Day 56
After spending 2 nights in the city we set off again up in to the mountains that sit to the south of the city and our first stop was to look at a tree which allegedly over 600 years old, it was certainly the biggest tree that I have ever seen.
Then we rode up to the top of the mountain and to a viewpoint where we could see the enormous size of the city far below us.
Once again Nate and Stefan headed to the dirt to see some old mine workings, however, I again looked at the trail and decided to pass, deciding to wait by my bike and look at the spectaular scenery.
Then a car stopped and the driver said something to me in a language that I recognised as Arabic. I don’t speak or understand the language so I spoke in English and he drove off. A short time later he returned and explained in broken English that he and his family were from Kuwait and they were lost. I pointed them in the direction of the main road and I was rewarded with a pack of Kuwaiti dates. Then I heard the sound of bells and a shepherd rounded the corner with his flock of goats and a couple of very big dogs. The dogs had on collars with huge metal spikes sticking out of them and at the time I wondered why and I was to find out later. A short time later Nate and Stefan returned and I learned that I had chosen wisely as the road to the mine was very, very, rocky and they both had a lot of difficulty trying to get there and back.
That afternoon we again took to the dirt to find a campsite. The trails were steep and slippery, I dropped the bike three times, on each occasion loosing the front wheel when going uphill by sliding off of the top of a rut in to it. Not one of my better days however with Nate and Stephan’s help I got going again and once we were stopped for the evening and the camp fire was lit, I started to feel a little better about my off road misadventures. In reality the Himalayan did well on such surfaces. Nate’s X-Challege was modified for this type of off road work and had no problems in this terrain but even he turned back at one point as it was too rough. Stefan’s GS1200 and my Himalayan also made the turnaround point on the decline but it was on the way up where I had the issues. However, as I said, a campfire, a coffee, a cigar, and the company of fellow bikers goes a long way to making a bad day much better.
Day 57
The next day I again set off with Nate and Stefan to explore the back roads and trails of this part of Turkey. Some of the trails were good and presented me with little difficulty, however, some of them were not and these tested my off road skills but at least I had recovered enough of them from my youth so that I stopped falling over. On one particular trail, there were a number of steep uphill and downhill sections that were covered in deep, thick, wet clay. This stuff instantly filled the tread on the tyres and the bike began to slither and slide. Nate passed on a neat trick for negotiating the steep downhill sections. Switch off the engine, put the bike in first gear and allow the bike to descend, using the engine braking to keep the bike from going too fast. Where the section got a bit steeper applying the back brake helped keep the speed down to a point where the front wheel was still controllable. This worked a treat and the descents were much easier using this method. Uphill sections were a different problem but I just kept it in first gear and using small throttle movements to avoid spinning the rear wheel, the Himalayan just tractored up, somehow finding enough grip in the heavy sludge.

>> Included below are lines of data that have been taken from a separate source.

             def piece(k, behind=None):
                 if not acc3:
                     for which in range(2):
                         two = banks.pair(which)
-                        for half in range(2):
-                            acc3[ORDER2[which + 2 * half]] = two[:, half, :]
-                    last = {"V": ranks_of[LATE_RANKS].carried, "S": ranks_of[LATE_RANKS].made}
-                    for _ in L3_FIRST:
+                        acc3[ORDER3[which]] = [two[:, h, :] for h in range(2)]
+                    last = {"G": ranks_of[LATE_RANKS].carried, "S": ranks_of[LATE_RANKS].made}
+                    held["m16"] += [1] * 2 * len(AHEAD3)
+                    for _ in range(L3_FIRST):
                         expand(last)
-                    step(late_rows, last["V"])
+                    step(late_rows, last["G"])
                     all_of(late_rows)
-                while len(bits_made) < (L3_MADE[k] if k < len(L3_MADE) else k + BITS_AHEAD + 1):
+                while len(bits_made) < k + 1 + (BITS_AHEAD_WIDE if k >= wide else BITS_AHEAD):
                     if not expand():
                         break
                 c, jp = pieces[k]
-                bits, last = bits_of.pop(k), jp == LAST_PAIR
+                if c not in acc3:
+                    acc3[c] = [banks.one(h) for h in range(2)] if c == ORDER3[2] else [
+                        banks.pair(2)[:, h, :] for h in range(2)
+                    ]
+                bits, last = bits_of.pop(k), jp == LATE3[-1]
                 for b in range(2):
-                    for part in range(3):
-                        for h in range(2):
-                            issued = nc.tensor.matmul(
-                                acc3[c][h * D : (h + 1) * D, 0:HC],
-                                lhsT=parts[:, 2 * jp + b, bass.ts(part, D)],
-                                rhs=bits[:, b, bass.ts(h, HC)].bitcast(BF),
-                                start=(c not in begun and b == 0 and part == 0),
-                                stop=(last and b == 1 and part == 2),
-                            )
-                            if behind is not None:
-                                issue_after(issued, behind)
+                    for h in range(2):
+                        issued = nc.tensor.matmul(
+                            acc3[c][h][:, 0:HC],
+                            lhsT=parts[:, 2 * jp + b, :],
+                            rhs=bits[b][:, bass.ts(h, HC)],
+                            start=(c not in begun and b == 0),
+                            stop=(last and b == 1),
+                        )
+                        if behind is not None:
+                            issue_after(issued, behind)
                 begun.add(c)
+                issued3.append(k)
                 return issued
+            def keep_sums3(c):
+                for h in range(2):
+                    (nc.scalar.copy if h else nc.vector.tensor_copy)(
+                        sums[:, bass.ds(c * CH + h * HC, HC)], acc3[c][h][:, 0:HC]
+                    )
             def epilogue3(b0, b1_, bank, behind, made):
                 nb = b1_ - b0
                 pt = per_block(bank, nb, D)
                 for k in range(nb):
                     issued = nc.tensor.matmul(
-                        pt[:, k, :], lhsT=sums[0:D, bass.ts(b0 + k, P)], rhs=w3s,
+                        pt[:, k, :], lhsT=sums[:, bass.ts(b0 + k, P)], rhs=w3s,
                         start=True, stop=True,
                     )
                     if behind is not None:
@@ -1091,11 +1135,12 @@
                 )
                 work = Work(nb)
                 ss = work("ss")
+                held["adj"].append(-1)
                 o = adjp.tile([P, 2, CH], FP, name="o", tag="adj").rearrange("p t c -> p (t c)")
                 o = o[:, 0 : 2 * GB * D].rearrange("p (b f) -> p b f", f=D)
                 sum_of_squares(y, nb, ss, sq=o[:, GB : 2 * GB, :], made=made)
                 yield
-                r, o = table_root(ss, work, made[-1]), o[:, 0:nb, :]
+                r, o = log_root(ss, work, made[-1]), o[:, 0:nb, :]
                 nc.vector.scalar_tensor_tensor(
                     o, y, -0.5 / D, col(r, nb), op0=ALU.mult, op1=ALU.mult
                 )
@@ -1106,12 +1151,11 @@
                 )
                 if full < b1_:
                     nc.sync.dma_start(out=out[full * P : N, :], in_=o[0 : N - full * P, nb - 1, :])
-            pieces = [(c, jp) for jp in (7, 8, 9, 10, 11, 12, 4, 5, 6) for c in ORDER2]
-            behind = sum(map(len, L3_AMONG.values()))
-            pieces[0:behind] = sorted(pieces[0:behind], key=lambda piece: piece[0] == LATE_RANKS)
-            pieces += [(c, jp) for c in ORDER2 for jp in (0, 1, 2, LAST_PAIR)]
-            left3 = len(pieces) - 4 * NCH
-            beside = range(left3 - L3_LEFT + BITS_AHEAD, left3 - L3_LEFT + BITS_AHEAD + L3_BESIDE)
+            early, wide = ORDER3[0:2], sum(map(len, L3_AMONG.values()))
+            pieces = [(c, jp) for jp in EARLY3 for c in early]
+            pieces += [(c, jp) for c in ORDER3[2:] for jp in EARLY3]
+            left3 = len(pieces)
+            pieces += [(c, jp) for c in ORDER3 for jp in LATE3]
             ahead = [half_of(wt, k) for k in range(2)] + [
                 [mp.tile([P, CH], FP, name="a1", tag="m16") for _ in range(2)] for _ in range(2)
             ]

All over this part of Turkey there are ancient cave dwellings to be found. We explored some of these and what surprised me was not only that they still existed, but the frequency with which we saw them.
We found a nice spot in the forrest and then pitched up for the night.
Day 58
The following day Nate and Stefan wanted to explore a large underground cave so we set of to find it, but as that is not something that interests me so when we arrived, I remained with the bikes whilst they went on foot to the cave. The cave is just outside a very small village, so while they guy were off potholing I was trying to communicate with the old men sitting in a cafe. They plied me with tea and I plied them with some dark chocolate that I had with me, and between that and a bit of sign language we got on well and when the guys returned we set of again in search of another campsite. We found a nice spot in the forest and then pitched up for the night. However, about 3 o’clock in the morning all of us awoke to sounds in our campsite, it was 3 wolves. They had just come to see what the strange smells were but obviously when we started moving about they started to withdraw, and to make sure that they stayed away Nate started up his bike and began honking the horn. As I was lying in my tent trying to get back to sleep I suddenly realised why the shepherd’s dogs had spiked collars, to stop the wolves from killing them.